Generally, the following gifts are not taxable gifts:

  • Gifts that are not more than the annual exclusion for the calendar year (11,000 for one person, or 22,000 for married couple for 2004);
  • Tuition or medical expenses you pay directly to a medical or educational institution for someone;
  • Gifts to your spouse;
  • Gifts to a political organization for its use, and
  • Gifts to charities." (source: www.irs.gov/publications/p950/ar02.html)

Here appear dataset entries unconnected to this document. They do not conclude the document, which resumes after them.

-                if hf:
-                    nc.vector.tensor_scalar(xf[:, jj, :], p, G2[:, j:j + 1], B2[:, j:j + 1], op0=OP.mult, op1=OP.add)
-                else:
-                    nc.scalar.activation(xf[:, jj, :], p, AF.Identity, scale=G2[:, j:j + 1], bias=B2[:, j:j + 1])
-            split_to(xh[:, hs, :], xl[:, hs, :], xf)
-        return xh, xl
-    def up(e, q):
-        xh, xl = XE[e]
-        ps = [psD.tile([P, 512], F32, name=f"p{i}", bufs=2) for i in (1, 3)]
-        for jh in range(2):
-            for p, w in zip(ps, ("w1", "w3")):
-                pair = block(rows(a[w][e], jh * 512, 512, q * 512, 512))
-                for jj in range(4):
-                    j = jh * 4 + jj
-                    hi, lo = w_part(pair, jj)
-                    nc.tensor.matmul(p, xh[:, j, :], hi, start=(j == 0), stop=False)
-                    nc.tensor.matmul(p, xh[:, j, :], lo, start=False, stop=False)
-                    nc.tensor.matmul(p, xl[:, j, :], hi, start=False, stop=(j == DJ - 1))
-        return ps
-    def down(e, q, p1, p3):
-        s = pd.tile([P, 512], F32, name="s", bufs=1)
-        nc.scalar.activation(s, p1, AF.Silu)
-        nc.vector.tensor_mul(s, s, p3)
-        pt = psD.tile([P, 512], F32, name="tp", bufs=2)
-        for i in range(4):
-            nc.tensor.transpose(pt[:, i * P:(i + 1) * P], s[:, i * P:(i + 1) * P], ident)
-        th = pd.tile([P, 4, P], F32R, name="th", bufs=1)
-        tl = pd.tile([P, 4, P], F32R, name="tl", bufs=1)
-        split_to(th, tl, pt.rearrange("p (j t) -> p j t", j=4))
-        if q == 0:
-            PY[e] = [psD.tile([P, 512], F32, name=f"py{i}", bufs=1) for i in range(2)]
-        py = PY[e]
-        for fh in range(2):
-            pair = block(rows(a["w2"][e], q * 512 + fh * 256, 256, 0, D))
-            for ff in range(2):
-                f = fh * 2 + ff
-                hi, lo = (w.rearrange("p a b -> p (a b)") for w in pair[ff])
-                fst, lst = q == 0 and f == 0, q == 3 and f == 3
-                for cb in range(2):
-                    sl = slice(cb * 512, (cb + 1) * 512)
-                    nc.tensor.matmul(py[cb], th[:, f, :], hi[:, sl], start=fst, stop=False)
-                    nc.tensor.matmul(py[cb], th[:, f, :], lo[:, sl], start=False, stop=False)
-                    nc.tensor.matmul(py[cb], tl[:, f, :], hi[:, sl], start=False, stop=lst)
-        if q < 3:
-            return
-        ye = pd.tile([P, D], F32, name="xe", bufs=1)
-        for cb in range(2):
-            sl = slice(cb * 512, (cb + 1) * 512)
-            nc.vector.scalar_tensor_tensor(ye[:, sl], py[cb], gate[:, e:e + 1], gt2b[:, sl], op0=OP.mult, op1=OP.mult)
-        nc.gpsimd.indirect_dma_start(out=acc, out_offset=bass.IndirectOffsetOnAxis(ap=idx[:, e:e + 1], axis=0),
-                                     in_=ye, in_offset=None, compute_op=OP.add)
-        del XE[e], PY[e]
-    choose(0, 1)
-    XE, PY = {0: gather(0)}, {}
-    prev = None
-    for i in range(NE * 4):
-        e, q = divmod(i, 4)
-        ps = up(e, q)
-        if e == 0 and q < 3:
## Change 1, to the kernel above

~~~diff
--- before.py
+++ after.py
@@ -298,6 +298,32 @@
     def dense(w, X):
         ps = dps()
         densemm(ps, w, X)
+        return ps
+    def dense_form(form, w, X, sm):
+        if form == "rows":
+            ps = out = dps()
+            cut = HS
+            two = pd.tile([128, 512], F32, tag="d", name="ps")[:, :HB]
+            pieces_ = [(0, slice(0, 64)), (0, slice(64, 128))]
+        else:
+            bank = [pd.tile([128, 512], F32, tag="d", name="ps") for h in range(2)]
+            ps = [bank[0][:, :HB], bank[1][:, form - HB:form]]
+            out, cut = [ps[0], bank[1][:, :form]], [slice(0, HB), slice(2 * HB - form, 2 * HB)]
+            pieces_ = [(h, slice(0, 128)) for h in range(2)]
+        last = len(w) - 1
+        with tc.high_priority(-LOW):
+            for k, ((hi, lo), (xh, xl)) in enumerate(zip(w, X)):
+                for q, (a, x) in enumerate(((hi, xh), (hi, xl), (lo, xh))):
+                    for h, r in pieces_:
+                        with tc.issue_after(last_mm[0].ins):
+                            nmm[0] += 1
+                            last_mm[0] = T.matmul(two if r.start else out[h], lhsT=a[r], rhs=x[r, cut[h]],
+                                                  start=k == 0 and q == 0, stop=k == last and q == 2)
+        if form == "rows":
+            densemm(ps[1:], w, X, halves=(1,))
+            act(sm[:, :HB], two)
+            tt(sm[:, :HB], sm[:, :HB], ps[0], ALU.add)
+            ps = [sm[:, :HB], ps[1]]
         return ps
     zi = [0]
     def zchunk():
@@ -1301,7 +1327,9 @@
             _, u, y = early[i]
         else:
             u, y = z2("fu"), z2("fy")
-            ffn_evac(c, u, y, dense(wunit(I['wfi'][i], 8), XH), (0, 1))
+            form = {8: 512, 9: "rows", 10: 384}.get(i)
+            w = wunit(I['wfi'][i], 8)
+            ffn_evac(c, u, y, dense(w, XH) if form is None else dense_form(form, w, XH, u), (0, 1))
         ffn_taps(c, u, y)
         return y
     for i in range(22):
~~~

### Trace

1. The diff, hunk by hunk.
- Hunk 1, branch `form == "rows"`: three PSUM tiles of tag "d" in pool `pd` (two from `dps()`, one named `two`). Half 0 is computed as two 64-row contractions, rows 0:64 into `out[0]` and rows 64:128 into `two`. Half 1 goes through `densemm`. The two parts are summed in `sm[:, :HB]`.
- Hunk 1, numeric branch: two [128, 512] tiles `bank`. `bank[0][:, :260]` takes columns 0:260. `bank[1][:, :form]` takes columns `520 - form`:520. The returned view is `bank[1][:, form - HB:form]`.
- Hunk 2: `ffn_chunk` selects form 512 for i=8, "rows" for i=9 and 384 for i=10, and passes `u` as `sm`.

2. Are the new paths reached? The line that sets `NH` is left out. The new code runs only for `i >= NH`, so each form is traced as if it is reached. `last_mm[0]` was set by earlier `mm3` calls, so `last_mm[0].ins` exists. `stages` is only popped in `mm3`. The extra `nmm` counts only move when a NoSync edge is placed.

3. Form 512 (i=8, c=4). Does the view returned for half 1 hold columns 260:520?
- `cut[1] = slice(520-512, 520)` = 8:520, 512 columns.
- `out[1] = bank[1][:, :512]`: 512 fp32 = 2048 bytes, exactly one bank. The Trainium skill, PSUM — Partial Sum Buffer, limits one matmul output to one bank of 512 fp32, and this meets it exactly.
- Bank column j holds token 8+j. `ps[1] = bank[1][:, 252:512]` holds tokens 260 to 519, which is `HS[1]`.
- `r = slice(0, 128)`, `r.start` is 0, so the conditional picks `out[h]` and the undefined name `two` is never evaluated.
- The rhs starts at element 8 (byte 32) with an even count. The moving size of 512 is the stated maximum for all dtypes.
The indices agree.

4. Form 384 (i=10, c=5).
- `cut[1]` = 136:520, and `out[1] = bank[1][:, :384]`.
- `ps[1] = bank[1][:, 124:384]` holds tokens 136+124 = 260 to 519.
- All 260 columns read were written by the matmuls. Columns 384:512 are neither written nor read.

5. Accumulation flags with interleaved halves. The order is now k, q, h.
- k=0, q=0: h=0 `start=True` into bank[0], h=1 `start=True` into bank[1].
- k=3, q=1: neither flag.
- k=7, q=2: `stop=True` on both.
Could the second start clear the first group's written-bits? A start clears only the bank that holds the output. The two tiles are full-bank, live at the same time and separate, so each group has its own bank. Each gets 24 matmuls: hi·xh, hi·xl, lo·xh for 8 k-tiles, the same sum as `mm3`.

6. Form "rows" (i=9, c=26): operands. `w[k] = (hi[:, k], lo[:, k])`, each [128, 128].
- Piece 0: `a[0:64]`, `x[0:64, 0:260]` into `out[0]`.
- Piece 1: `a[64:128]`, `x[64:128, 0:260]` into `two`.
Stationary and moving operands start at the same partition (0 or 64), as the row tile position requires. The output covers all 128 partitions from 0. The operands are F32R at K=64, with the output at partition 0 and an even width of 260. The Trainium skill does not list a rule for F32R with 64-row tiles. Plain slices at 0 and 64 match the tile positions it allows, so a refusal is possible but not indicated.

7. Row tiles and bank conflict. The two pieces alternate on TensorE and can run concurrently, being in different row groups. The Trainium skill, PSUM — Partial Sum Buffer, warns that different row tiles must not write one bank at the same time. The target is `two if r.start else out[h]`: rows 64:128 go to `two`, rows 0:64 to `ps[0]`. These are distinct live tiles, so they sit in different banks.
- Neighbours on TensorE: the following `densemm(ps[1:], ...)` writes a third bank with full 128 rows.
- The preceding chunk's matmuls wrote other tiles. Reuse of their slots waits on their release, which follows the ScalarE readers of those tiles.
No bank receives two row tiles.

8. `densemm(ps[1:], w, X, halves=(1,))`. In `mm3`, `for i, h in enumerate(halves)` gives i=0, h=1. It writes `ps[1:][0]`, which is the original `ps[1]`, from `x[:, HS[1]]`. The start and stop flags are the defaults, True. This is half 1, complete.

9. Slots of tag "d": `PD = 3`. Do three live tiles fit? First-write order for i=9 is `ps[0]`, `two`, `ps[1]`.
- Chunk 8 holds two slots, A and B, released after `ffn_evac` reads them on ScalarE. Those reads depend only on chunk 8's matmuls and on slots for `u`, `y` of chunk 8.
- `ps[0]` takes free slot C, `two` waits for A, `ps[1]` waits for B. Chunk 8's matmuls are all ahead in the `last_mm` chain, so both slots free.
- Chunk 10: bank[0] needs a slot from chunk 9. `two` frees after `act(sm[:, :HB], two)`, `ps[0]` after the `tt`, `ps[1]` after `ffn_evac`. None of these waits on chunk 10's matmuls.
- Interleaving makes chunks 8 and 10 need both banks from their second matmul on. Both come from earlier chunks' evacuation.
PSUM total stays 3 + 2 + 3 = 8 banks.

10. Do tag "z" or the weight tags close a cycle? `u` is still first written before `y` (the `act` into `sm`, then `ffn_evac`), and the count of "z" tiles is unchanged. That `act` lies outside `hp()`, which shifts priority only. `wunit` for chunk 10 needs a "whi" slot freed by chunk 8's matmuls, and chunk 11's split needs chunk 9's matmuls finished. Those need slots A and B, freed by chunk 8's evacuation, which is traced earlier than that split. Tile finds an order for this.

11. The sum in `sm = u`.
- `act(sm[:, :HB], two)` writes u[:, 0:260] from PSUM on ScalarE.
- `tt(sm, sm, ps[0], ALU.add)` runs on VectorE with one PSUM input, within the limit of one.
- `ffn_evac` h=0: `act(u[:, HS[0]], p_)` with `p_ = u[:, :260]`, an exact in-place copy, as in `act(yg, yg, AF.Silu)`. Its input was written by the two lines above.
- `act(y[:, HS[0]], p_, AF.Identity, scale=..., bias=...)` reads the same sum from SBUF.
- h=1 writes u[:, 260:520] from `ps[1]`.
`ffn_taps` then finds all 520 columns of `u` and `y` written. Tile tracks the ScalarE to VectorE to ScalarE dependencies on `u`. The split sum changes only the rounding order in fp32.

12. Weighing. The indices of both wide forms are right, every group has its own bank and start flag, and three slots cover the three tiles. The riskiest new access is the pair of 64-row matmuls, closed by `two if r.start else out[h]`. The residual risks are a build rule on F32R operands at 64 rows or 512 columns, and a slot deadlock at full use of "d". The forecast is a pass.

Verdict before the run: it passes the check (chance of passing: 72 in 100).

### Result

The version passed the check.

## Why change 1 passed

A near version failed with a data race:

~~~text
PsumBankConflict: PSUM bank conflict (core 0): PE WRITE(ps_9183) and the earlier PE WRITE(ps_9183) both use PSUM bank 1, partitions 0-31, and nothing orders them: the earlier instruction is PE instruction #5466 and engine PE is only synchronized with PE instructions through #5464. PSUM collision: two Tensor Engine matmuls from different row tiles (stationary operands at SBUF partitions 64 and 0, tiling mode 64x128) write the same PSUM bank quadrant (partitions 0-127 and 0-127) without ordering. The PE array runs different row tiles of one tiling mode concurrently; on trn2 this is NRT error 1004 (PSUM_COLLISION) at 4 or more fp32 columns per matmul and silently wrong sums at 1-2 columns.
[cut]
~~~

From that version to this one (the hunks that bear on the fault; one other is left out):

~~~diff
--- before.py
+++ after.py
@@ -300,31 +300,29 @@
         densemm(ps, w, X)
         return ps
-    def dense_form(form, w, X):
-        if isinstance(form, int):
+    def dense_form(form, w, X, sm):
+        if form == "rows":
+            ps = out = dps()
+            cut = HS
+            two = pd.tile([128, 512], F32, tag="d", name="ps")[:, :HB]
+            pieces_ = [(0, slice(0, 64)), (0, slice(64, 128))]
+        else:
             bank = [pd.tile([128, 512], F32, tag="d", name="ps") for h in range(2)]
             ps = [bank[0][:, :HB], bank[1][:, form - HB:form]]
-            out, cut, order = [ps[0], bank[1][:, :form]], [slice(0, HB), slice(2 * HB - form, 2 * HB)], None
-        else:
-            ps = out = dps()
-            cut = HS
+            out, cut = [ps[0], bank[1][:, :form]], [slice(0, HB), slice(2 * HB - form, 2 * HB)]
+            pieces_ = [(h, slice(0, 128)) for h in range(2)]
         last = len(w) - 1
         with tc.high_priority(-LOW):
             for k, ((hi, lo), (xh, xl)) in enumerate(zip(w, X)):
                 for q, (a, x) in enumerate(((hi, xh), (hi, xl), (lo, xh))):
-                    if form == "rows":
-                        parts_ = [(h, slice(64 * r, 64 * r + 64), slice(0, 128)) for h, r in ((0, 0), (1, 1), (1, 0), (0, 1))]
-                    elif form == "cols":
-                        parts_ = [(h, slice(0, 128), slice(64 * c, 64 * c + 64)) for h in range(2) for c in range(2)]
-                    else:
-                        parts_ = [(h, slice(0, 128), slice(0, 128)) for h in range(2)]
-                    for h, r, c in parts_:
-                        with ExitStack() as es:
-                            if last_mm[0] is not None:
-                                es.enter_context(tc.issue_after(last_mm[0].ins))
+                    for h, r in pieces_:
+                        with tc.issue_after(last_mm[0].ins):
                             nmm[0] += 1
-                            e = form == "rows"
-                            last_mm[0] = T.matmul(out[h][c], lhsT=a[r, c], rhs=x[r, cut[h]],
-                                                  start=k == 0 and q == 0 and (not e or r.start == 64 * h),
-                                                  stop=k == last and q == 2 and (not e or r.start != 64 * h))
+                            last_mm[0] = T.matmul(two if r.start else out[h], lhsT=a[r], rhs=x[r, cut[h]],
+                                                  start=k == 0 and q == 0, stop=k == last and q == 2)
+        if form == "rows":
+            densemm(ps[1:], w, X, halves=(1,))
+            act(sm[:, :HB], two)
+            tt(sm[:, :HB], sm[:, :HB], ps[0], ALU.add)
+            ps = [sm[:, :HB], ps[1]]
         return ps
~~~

Of course, a couple can double the tax free amount with a Living Trust.

A-B TRUST FOR SPOUSES

While alive, spouses establish a Living Trust, naming each other as trustees and their children (or whoever they want) as beneficiaries. This Trust is called an A-B Trust.
 
Subsequently, at the time of death of one of the spouses, his part of the property goes to Living Trust, instead of going directly to his spouse. The living spouse has broad powers to spend the trust assets, and at her death the property that is left at the Trust, will go to the named Beneficiaries. In such scenario the beneficiaries enjoy the avoidance of probate and attorneys fees. Probate is a court - supervised legal procedure that determines the validity of your will. This procedure may take more then 8 months and eat up approximately 5-6 % of your estate assets.
 
If a husband and wife leave everything to each other, there is no tax at the first death, regardless of the value of their assets, if the survivor is a United States citizen. However, at the second death, if there is more than the current estate tax exemption passing to the children or other relatives, it is taxed. Thus, creating a Living Trust, couple can exempt from estate taxation the sum of $3,0 million to $6,0 million, depending on the year of death of the second spouse, and leave it to their children.
 
As soon as one of the spouses dies, the other spouse can not revoke the Living Trust.
 
Example:
Let's assume that Adam and Eve own assets for $3,0 million, If each left his or her half, $1,5 million, to the surviving spouse directly, that spouse would be left with an estate of $3,0 million. If the surviving spouse died in 2004, no estate tax is due because the amount is within death tax free amount. If the amount of estate is more then $3,0 million, then the surviving spouse has to pay taxes from the sum that exceeds $3,0 million.